— WORK TO COMPLETE —
For each line below that contains the word "which", return that line.

[[ SUPPLIED ENTRIES, beginning ]]

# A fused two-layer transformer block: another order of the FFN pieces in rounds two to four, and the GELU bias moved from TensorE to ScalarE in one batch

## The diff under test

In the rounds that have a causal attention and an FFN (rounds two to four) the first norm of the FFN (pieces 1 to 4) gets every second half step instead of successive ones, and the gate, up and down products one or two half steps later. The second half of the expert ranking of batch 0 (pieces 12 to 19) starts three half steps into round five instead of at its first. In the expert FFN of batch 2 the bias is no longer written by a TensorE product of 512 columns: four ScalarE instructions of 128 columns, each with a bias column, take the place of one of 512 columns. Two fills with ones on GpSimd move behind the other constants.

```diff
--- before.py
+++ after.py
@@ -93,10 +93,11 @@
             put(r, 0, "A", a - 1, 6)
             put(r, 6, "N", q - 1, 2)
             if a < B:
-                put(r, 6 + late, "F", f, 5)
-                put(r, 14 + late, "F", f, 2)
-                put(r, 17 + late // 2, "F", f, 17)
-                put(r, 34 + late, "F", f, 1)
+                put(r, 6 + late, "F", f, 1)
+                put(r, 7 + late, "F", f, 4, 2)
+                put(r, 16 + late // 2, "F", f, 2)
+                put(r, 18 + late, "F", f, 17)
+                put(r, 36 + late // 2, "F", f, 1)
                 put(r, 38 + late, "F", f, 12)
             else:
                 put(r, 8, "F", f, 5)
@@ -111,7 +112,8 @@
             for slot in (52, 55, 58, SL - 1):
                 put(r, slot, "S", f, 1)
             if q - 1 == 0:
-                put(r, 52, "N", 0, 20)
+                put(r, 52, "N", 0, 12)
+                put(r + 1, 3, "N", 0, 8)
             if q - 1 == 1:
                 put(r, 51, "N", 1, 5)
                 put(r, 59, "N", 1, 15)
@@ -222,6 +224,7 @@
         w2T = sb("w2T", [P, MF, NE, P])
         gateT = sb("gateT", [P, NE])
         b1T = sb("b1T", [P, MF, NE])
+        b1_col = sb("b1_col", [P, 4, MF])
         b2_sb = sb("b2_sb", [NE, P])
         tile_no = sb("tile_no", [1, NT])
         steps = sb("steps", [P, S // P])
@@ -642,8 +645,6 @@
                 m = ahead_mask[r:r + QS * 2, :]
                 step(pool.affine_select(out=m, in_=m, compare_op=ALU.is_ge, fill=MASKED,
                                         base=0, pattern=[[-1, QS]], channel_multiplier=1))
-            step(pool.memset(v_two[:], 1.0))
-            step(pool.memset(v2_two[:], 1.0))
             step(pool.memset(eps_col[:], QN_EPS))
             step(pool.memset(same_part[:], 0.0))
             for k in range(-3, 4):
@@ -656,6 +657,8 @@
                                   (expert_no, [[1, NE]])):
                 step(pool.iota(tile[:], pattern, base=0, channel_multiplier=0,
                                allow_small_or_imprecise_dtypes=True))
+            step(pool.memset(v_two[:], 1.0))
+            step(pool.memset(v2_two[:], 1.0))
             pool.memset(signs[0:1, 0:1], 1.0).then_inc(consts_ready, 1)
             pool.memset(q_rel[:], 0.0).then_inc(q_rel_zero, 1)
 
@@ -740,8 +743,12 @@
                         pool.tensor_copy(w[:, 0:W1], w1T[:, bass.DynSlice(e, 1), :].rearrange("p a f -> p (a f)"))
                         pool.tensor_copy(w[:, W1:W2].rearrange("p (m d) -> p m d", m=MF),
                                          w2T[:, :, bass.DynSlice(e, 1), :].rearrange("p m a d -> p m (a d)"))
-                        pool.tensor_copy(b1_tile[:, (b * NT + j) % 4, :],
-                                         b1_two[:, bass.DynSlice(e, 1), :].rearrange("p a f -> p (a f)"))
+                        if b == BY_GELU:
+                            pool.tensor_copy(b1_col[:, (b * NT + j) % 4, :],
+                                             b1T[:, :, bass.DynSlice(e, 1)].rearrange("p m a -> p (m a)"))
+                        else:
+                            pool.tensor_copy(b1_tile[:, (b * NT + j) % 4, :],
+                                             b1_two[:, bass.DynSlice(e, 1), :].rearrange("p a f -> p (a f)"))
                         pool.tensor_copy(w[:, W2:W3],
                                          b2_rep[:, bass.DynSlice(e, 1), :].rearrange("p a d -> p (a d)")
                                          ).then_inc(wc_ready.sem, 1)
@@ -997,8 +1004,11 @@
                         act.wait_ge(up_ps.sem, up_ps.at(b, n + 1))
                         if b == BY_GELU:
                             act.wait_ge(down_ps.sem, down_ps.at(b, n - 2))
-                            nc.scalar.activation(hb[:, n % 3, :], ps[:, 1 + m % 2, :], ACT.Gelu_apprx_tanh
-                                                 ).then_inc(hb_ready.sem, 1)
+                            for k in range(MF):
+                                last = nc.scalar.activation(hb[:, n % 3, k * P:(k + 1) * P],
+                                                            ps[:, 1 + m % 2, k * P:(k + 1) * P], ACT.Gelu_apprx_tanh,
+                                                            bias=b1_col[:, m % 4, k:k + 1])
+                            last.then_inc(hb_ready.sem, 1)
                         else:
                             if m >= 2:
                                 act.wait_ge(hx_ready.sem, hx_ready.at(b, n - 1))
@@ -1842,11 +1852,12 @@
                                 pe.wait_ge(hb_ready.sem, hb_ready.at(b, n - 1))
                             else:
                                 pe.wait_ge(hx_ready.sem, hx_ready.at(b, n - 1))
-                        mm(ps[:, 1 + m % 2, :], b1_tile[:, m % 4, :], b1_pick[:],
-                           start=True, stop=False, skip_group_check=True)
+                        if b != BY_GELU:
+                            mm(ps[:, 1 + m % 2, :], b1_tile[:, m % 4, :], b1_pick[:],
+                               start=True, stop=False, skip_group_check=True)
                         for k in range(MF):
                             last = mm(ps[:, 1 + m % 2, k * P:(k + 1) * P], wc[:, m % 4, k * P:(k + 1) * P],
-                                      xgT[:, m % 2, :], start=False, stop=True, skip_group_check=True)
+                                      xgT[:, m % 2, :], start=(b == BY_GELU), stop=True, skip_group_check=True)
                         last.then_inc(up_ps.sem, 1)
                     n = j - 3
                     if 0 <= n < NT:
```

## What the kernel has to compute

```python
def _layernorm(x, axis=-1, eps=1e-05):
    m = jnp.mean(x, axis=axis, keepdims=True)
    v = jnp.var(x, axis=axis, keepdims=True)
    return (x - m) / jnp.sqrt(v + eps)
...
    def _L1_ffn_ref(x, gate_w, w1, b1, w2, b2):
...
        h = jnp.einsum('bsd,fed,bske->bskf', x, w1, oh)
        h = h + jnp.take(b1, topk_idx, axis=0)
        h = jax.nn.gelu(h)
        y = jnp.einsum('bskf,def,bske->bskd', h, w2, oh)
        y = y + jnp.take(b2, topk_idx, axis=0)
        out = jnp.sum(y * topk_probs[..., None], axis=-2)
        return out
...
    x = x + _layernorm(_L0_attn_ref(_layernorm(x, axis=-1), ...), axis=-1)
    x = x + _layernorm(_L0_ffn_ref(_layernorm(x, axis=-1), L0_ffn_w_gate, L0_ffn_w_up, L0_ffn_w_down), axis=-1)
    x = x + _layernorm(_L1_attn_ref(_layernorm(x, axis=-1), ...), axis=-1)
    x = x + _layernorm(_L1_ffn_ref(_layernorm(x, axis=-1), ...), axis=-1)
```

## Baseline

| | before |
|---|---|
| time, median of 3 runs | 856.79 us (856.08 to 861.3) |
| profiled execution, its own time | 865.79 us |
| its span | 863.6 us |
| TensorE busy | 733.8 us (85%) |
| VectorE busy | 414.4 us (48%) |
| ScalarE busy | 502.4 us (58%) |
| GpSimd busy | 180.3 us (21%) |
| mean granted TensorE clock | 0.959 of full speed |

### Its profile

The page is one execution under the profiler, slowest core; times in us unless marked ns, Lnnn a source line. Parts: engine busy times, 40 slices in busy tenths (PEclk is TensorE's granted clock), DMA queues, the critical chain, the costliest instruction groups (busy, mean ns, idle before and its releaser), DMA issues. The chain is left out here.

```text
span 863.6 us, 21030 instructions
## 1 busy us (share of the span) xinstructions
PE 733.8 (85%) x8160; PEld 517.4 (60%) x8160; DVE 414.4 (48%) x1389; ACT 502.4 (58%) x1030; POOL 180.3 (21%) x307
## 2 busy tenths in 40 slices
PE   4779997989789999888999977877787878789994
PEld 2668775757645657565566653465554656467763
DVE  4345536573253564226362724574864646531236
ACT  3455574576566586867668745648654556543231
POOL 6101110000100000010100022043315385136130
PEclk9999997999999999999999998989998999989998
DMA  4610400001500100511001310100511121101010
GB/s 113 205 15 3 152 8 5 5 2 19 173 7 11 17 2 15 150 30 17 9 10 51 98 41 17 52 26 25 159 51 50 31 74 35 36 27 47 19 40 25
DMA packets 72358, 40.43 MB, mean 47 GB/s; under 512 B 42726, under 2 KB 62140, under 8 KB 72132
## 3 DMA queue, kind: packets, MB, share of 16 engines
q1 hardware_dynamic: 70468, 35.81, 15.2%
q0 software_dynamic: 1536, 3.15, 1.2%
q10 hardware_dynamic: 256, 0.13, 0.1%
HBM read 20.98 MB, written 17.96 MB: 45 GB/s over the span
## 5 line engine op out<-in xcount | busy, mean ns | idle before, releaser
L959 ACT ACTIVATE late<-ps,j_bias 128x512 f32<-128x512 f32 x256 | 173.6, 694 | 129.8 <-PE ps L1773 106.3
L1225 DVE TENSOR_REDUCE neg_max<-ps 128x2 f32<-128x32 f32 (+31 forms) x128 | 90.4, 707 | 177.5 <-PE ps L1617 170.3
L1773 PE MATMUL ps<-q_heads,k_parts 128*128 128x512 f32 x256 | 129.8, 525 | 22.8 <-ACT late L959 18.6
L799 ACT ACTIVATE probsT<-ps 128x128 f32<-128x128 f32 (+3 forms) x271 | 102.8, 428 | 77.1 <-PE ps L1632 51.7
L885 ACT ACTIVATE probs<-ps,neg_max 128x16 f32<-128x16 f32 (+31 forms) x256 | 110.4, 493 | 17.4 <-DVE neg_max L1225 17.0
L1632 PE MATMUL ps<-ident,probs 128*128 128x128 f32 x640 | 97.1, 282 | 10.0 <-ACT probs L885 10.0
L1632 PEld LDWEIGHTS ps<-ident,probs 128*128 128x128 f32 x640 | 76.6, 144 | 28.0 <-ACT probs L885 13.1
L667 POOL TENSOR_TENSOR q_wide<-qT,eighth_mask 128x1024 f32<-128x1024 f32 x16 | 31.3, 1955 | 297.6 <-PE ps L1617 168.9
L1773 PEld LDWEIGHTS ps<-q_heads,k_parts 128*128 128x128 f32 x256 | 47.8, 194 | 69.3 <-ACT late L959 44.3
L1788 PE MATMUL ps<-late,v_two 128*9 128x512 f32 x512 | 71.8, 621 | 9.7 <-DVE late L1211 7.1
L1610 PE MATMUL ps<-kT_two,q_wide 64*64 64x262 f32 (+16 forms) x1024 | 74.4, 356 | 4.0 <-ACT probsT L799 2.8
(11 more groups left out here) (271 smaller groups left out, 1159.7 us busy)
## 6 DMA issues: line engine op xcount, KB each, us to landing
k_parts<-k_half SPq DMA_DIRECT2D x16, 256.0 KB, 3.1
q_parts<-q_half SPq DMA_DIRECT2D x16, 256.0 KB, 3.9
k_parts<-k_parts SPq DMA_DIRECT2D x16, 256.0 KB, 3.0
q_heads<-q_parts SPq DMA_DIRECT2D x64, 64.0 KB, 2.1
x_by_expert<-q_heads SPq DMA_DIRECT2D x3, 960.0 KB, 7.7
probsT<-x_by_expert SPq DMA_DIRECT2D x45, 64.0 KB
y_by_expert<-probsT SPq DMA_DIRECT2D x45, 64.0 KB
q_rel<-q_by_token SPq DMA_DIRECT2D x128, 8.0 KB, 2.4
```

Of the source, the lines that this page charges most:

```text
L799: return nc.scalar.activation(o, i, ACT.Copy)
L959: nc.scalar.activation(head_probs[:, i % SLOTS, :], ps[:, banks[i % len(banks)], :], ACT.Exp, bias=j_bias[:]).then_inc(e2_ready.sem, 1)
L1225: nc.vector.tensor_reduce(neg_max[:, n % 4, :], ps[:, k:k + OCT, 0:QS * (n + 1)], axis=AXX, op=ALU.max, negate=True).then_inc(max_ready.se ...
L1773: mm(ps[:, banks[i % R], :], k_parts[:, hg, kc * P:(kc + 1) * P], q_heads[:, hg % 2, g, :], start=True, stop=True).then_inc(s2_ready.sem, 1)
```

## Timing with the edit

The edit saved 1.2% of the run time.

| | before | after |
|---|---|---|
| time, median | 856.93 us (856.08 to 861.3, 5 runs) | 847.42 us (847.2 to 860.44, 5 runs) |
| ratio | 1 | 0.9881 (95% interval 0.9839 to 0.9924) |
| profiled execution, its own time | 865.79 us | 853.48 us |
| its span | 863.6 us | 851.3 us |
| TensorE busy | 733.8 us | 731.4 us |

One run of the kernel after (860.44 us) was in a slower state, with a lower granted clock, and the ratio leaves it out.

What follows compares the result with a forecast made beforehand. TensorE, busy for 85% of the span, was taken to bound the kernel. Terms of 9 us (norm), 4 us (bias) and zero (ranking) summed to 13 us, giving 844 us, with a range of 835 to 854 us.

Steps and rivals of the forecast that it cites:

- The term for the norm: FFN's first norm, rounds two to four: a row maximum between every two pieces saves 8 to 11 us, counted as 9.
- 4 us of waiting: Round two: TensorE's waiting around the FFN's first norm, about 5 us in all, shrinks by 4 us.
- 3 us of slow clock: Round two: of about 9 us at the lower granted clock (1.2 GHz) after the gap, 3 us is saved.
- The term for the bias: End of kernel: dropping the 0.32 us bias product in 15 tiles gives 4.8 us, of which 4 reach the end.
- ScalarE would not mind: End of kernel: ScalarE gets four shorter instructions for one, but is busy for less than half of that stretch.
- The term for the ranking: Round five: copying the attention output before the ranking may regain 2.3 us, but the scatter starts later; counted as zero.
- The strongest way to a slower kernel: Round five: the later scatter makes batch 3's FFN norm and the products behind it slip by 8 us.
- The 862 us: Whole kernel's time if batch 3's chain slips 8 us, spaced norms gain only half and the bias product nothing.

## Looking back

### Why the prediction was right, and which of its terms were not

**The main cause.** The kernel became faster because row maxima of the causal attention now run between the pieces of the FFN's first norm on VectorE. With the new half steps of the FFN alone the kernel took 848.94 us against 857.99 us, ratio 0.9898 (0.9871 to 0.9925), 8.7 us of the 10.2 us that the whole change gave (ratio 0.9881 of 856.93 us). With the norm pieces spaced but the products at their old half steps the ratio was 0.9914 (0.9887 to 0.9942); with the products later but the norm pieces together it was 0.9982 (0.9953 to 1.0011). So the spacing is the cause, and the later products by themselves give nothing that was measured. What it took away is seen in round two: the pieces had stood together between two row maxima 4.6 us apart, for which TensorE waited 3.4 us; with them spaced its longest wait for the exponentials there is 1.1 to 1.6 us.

[[ SUPPLIED ENTRIES, end ]]

— ANSWER TO THE EXERCISE —
- The term for the bias: End of kernel: dropping the 0.32 us bias product in 15 tiles gives 4.8 us, of which 4 reach the end.
### Why the prediction was right, and which of its terms were not
**The main cause.** The kernel became faster because row maxima of the causal attention now run between the pieces of the FFN's first norm on VectorE. With the new half steps of the FFN alone the kernel took 848.94 us against 857.99 us, ratio 0.9898 (0.9871 to 0.9925), 8.7 us of the 10.2 us that the whole change gave (ratio 0.9881 of 856.93 us). With the norm pieces spaced but the products at their old half steps the ratio was 0.9914 (0.9887 to 0.9942); with the products later but the norm pieces together it was 0.9982 (0.9953 to 1.0011). So the spacing is the cause, and the later products by themselves give nothing that was measured. What it took away is seen in round two: the pieces had stood together between two row maxima 4.6 us apart, for which TensorE waited 3.4 us; with them spaced its longest wait for the exponentials there is 1.1 to 1.6 us.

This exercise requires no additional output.